Abstract
Background: Artificial intelligence applied to electrocardiograms (ECG-AI) offers a scalable approach to identify individuals at risk for heart failure (HF) and guide preventive interventions.
Objective: The purpose of this study was to assess whether ECG-AI designed to detect systolic and diastolic dysfunction enhances the prediction of incident HF over clinical risk estimation using the PREVENT-HF (Predicting Risk of Cardiovascular Disease EVENTs-Heart Failure) equation.

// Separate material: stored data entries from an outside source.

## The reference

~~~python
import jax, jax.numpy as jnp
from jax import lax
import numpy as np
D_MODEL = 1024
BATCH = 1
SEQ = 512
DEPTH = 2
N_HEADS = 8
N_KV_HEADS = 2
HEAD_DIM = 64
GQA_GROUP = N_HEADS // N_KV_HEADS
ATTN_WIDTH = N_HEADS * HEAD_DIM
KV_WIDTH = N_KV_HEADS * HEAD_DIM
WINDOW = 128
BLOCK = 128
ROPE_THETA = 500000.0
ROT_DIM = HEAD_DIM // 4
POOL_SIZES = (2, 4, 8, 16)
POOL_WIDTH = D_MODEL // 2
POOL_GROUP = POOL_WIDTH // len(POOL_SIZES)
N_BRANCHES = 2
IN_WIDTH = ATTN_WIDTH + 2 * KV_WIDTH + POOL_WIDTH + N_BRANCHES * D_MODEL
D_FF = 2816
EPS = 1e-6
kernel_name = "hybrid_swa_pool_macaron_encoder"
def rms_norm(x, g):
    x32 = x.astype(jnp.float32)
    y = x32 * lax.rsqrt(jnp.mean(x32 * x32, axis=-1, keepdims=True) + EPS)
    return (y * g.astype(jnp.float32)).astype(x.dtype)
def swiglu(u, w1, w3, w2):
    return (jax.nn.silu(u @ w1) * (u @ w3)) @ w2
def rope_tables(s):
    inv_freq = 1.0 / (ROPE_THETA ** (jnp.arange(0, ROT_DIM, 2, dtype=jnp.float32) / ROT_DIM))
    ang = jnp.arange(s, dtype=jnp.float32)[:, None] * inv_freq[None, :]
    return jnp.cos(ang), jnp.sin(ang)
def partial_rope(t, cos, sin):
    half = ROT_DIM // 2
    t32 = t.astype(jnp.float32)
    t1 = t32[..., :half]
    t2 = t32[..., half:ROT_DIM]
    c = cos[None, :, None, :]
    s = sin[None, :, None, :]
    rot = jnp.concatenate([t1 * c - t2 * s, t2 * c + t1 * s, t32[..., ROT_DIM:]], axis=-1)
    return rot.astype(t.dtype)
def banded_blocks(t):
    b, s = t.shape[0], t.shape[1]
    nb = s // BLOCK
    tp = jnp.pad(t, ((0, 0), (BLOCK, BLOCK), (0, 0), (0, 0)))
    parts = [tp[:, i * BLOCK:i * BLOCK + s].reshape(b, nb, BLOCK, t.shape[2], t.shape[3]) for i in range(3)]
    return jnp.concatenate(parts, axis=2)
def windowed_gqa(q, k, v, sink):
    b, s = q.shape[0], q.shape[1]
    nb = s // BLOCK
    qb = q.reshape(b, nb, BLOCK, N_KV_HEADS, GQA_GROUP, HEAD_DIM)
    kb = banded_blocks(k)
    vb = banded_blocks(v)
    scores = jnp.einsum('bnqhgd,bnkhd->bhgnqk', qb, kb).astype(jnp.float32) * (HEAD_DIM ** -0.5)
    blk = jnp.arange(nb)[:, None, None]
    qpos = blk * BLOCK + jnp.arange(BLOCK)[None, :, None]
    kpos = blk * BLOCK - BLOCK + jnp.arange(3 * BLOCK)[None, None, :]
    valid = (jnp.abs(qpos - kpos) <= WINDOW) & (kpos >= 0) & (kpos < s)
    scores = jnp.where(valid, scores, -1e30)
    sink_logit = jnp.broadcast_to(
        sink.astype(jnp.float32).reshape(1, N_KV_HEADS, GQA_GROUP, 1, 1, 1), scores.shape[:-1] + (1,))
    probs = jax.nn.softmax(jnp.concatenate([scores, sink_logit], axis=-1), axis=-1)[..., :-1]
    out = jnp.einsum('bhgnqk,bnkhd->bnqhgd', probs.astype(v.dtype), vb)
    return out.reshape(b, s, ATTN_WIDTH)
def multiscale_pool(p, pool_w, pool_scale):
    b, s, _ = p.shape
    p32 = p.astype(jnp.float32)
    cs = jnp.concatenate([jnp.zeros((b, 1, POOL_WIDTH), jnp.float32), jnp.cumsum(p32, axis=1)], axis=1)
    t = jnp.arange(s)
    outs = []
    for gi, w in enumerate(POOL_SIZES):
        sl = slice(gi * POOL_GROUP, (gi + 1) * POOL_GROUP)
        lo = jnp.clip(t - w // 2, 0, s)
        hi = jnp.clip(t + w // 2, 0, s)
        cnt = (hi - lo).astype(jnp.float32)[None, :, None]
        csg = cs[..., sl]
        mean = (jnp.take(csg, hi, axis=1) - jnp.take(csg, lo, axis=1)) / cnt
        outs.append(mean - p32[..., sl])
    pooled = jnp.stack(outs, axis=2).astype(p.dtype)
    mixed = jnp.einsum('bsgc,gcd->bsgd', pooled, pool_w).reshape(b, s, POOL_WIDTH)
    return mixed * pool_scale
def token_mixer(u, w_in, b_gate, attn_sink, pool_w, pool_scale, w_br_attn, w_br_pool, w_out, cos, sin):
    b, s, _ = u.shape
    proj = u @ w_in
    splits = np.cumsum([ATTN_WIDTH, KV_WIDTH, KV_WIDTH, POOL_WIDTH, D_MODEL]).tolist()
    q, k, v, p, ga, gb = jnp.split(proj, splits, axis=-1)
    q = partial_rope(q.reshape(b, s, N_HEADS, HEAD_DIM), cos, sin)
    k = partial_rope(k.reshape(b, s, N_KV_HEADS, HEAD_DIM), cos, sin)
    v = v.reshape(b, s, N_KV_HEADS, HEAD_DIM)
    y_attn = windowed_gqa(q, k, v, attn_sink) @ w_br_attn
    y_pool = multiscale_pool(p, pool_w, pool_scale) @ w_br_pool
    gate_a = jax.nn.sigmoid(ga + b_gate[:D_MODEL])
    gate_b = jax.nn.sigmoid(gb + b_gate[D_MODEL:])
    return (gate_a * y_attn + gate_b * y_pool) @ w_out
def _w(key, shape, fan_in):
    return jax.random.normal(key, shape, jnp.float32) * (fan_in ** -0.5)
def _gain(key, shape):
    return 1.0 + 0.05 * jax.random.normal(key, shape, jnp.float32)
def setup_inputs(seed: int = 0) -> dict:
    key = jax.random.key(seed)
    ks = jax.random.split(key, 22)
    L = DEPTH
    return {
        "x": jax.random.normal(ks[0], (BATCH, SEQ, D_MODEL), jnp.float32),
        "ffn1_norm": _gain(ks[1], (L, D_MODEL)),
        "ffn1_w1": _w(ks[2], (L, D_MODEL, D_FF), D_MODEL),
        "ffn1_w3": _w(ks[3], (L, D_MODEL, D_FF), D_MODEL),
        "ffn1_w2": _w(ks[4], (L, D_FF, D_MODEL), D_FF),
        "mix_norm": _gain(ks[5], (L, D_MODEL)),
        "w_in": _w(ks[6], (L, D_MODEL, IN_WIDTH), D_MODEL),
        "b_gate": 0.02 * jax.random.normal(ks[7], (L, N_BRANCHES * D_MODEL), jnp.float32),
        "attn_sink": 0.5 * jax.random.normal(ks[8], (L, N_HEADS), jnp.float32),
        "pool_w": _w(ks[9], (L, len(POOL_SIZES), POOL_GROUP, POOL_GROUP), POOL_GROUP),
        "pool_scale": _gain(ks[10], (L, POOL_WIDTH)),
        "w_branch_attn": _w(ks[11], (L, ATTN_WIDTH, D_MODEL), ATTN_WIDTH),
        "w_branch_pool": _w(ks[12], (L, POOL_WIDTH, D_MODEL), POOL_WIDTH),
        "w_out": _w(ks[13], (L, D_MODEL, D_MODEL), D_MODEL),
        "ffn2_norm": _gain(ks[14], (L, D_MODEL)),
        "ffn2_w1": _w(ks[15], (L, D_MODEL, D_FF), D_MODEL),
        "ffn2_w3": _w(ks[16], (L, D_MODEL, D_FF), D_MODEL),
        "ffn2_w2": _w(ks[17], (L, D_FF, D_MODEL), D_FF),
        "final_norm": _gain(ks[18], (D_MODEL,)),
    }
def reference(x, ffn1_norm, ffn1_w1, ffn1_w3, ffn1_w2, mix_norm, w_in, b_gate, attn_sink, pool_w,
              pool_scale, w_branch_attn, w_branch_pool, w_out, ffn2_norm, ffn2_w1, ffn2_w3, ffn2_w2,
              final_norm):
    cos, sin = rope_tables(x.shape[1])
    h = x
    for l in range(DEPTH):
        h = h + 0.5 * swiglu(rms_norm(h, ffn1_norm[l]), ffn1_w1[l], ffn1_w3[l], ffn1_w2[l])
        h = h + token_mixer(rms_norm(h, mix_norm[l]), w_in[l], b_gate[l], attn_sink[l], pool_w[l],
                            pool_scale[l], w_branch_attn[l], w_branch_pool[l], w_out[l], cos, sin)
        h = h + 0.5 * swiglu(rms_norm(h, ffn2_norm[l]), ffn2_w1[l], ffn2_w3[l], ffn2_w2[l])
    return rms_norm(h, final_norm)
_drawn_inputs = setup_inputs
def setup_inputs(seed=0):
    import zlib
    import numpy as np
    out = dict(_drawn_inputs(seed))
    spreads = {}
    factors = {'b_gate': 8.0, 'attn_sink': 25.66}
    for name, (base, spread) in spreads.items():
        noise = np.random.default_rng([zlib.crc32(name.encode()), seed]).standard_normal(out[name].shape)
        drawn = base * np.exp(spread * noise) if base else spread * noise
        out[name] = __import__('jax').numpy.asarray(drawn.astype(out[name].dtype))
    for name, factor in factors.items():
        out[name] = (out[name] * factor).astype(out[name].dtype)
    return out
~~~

Methods: Baseline clinical and electrocardiogram data were pooled from the Framingham Heart Study, Multi-Ethnic Study of Atherosclerosis, and Cardiovascular Health Study. Participants with data sufficient for both ECG-AI and PREVENT-HF assessment were included. Analyses were performed on the National Heart, Lung, and Blood Institute BioDataCatalyst from July to September 2025. Risk of incident HF was estimated using previously validated ECG-AI algorithms that detect systolic (ECG-AI LEF) and diastolic (ECG-AI DD) dysfunction. Discrimination and reclassification were evaluated using Harrell’s C-statistic and net reclassification improvement.
Results: Of 14,126 participants, positive screening rates were 2.9% for ECG-AI LEF, 11.1% for ECG-AI DD, 11.9% for the composite ECG-AI model, 25.1% for PREVENT-HF score ≥10%, and 5.8% for PREVENT-HF score ≥20%. Incident HF or death occurred in 7.7% and 15.1% of participants, respectively. Participants with positive composite ECG-AI screens at baseline had 10- to 20-fold higher risk of developing HF compared with those with negative screens. At 1, 3, 5, and 10 years, the addition of ECG-AI to PREVENT-HF yielded 1-directional net reclassification improvements ranging from 0.086 to 0.125 at a PREVENT-HF threshold of 10%, and 0.327 to 0.403 at a threshold of 20%.
Conclusions: The addition of ECG-AI to PREVENT-HF improved discrimination of near-term HF risk. ECG-AI may enable population-level HF risk stratification and facilitate targeted prevention strategies.